Text: María Emilia Rismant / Images: Ema Scoponi
Ensayo #1 / Veteran — The challenge: integrate a real object photographed in our office into an AI-generated environment. A static image was first created with Nano Banana, then a video sequence was generated with Google Veo 3 combining both. 03/ Result (GIF). Prompt: Medium shot of a 60-year-old Argentine ex-military war veteran, rugged and weathered, with a black eye patch and a deep scar peeking out beneath it. He wears worn combat boots, green cargo pants, a plain white t-shirt, and an olive military-style shirt adorned with three service medals on the right side of his chest. In his hand, he firmly holds the switch shown in reference image 01. He stands on the rooftop of a towering skyscraper in a futuristic city at sunset, bathed in dramatic golden-orange light. In the distant skyline, sleek drones hover and patrol above the glowing neon cityscape, adding a cinematic, sci-fi atmosphere.

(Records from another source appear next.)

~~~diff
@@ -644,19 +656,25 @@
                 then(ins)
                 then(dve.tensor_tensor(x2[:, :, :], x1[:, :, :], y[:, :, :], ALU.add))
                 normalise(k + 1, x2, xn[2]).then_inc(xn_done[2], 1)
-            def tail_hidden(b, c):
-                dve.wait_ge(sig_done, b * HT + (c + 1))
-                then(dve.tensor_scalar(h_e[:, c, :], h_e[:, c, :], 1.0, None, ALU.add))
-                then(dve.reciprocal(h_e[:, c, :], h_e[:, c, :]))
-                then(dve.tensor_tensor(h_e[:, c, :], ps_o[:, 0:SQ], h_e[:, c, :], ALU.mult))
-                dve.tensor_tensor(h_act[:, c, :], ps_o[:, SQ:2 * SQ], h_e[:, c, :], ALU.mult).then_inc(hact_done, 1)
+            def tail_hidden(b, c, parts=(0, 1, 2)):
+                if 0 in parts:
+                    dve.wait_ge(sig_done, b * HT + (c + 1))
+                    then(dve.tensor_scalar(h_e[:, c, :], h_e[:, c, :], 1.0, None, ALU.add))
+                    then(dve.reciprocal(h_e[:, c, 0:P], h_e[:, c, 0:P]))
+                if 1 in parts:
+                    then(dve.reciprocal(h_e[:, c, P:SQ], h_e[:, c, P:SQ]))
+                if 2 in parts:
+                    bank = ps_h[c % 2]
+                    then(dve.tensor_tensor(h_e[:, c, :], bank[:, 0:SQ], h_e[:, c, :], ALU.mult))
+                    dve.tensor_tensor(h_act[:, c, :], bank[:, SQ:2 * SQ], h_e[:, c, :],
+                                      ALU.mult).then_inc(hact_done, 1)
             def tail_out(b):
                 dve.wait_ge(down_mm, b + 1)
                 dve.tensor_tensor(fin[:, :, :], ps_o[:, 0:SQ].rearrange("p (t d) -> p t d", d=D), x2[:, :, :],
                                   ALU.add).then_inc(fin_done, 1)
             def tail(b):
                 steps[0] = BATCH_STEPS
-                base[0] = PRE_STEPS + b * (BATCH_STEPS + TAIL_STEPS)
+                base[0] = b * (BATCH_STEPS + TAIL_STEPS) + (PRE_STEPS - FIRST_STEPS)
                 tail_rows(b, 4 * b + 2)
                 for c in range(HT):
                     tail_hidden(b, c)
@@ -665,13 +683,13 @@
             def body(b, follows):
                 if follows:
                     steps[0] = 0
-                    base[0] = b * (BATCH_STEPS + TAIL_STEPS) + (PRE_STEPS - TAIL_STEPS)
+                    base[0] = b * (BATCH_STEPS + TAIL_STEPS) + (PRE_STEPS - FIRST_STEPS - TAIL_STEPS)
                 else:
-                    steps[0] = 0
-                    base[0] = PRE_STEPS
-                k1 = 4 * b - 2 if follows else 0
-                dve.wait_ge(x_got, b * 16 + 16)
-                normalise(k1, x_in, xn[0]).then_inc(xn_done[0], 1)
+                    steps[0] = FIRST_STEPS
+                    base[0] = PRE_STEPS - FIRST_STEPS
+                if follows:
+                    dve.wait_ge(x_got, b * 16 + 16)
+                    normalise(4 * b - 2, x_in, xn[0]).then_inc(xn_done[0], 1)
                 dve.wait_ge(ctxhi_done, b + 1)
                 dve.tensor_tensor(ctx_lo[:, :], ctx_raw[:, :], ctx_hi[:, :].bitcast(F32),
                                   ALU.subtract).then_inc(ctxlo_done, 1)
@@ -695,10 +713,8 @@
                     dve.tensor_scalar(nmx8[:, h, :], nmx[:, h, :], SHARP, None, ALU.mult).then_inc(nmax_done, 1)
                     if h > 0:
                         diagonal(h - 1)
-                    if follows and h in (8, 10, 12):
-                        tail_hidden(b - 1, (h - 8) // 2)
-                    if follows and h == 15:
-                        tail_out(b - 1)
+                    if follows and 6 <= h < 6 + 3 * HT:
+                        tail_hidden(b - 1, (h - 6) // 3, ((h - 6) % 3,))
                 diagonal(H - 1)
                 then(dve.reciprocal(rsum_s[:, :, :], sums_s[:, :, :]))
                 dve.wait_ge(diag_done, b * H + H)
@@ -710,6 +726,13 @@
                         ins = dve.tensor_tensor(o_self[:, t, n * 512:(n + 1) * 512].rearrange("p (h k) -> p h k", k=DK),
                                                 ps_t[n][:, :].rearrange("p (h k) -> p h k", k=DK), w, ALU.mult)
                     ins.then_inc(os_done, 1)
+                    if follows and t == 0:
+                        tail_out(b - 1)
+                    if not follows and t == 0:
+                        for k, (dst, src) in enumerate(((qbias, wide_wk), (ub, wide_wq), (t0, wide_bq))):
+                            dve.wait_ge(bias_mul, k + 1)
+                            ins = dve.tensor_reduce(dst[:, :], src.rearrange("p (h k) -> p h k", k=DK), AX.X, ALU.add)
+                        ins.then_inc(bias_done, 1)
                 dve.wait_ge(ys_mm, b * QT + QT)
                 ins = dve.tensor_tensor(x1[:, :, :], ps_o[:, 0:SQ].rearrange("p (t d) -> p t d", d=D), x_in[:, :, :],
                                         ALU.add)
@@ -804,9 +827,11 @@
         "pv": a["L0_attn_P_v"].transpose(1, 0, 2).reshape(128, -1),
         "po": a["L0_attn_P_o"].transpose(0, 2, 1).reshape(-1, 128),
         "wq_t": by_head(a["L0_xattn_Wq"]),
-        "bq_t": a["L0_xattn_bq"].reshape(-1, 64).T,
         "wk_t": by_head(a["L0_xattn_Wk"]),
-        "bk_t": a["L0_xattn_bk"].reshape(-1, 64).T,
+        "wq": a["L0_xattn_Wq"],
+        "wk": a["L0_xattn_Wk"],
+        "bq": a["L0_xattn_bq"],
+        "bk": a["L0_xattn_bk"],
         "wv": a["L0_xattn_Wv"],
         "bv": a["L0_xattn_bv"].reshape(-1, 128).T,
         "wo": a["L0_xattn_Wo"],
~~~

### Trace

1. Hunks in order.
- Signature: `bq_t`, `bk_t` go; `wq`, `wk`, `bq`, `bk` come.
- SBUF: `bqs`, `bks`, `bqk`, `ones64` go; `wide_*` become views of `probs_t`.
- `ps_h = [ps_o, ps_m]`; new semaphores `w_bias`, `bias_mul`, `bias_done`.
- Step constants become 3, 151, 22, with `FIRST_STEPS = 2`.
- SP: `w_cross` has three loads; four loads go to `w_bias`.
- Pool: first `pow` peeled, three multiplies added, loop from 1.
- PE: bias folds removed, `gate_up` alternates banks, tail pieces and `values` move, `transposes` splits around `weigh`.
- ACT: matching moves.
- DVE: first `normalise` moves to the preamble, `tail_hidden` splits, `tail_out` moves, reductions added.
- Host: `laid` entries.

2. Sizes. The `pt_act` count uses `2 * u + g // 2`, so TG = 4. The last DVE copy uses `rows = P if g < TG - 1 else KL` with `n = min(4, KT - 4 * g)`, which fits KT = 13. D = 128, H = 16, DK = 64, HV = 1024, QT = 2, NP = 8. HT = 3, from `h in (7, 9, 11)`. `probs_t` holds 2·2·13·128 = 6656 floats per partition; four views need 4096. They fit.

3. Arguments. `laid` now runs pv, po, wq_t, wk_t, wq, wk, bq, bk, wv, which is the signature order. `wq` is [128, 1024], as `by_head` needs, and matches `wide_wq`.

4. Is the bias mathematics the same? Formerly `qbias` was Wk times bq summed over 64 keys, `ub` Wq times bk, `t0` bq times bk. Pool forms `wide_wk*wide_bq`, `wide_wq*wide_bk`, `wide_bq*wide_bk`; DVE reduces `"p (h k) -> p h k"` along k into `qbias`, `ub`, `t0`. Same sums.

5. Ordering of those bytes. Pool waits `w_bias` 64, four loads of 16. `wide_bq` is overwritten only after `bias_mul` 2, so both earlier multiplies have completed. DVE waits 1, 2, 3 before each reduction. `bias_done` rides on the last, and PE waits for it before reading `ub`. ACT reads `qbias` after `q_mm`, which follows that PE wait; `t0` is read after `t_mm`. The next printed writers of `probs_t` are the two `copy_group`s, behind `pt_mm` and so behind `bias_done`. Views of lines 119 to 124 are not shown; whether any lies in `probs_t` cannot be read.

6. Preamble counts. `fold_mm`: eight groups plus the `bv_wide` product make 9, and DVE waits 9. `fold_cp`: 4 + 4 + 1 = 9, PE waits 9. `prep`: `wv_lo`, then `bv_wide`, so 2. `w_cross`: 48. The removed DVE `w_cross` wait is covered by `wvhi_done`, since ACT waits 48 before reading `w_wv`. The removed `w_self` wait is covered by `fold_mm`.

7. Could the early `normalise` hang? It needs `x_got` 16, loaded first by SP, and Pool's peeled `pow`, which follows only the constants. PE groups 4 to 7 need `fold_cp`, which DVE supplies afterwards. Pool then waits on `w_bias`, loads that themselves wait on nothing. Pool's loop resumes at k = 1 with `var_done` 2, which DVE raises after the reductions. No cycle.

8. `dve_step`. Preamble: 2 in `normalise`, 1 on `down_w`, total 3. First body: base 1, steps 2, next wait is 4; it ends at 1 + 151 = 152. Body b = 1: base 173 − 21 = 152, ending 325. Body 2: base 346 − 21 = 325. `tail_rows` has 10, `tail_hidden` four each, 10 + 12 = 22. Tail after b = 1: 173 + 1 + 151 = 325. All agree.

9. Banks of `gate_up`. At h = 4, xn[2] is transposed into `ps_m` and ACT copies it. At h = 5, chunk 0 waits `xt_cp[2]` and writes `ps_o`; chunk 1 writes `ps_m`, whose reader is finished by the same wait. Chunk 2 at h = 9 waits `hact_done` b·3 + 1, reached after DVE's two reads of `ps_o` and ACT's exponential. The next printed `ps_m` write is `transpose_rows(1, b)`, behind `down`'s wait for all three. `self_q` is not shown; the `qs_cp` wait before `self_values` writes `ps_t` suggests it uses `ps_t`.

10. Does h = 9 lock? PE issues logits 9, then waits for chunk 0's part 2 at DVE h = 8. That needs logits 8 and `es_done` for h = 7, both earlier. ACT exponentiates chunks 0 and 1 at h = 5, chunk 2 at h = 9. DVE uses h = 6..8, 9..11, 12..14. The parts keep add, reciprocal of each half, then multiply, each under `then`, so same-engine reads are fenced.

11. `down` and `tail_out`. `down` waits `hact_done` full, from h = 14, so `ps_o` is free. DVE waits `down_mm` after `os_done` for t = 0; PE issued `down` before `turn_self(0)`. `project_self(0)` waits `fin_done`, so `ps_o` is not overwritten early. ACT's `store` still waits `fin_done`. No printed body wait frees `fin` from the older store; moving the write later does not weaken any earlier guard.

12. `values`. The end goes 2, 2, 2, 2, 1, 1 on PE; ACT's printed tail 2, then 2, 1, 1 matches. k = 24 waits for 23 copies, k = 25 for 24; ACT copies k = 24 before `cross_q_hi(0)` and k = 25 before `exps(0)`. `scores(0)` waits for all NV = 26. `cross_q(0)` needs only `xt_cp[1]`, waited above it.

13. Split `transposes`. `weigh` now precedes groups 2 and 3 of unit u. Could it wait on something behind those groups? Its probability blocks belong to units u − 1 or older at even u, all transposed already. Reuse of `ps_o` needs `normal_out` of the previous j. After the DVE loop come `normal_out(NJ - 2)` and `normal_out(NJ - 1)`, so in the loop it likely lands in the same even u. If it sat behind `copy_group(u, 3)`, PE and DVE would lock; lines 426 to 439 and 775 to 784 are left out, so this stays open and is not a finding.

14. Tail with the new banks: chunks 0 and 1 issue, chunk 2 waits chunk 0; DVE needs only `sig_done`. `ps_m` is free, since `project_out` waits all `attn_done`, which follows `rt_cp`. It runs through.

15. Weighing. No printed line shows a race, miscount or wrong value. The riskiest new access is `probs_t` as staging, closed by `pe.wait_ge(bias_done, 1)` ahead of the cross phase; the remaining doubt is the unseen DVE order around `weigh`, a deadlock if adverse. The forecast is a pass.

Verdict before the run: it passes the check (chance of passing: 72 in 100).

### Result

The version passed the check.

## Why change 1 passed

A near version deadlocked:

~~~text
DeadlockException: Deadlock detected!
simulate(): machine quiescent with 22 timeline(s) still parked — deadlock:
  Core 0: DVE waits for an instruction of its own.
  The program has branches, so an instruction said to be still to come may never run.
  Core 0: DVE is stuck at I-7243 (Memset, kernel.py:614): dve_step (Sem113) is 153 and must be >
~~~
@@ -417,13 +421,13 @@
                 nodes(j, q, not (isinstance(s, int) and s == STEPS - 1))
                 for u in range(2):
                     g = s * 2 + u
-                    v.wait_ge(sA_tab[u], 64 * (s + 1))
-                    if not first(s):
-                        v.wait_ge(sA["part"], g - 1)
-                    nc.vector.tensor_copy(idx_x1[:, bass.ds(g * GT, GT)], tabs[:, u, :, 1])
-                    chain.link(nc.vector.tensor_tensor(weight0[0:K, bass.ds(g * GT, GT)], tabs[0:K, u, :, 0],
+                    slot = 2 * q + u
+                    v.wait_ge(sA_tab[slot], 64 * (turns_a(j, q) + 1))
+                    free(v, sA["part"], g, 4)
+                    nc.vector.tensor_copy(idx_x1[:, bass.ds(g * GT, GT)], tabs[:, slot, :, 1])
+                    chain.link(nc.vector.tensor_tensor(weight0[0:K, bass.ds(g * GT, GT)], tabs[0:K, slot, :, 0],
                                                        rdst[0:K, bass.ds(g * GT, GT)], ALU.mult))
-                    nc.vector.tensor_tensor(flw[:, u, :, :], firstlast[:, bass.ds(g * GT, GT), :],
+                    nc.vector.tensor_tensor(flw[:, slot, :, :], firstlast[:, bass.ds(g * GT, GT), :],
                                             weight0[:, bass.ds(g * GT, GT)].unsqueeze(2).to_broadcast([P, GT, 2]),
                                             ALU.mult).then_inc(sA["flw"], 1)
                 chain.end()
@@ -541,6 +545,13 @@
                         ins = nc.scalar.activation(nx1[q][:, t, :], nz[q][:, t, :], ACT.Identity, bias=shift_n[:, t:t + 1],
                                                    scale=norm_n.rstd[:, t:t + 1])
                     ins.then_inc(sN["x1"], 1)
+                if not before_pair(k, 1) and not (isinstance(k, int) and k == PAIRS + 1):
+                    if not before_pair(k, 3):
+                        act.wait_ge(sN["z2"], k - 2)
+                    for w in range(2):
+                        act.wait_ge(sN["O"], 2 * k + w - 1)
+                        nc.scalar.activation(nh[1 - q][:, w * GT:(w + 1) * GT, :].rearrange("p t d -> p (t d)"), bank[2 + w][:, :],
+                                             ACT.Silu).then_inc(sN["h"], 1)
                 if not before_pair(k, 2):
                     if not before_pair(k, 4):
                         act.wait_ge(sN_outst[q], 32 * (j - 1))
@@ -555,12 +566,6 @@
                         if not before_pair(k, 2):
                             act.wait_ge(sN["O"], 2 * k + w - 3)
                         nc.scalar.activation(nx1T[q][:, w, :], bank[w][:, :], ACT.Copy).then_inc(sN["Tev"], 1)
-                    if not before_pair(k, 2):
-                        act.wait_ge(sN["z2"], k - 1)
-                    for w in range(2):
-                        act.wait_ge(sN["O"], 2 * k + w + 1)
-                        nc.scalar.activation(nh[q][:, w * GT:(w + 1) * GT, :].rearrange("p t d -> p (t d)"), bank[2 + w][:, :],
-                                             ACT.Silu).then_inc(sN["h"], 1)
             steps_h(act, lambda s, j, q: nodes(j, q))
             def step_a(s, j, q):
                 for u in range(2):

Ensayo #2 / Money — Same sequence as Ensayo #1 — the goal here was to achieve consistency between different shots to generate continuity. Prompt: Industrial indoor scene, cinematic lighting, detailed assembly line environment, metallic suitcase placed open at the center of the frame, part of an automated production process, mechanical arms and conveyor belts around, reflections on steel surfaces, volumetric light filtering through factory dust, high detail, hyper-realistic, depth of field, 35mm lens, 8k, cinematic composition, moody atmosphere.
Ensayo #3 / Yellow Car — In this test, text was added on top of the static image so that Veo 3 could develop the video sequence. Prompt: 1980s camera film grain style, cinematic framing, rear camera view of a battered yellow car, speeding along a mountain road towards a dramatic fork. To the left, a dark tunnel carved into the rocky mountain, mysterious and ominous, faint light glowing inside. To the right, the road descends sharply along the steep mountainside, overlooking a vast valley bathed in late afternoon golden light. Dust and smoke trail behind the car, tension-filled atmosphere, high contrast shadows, cinematic suspense, vintage film look.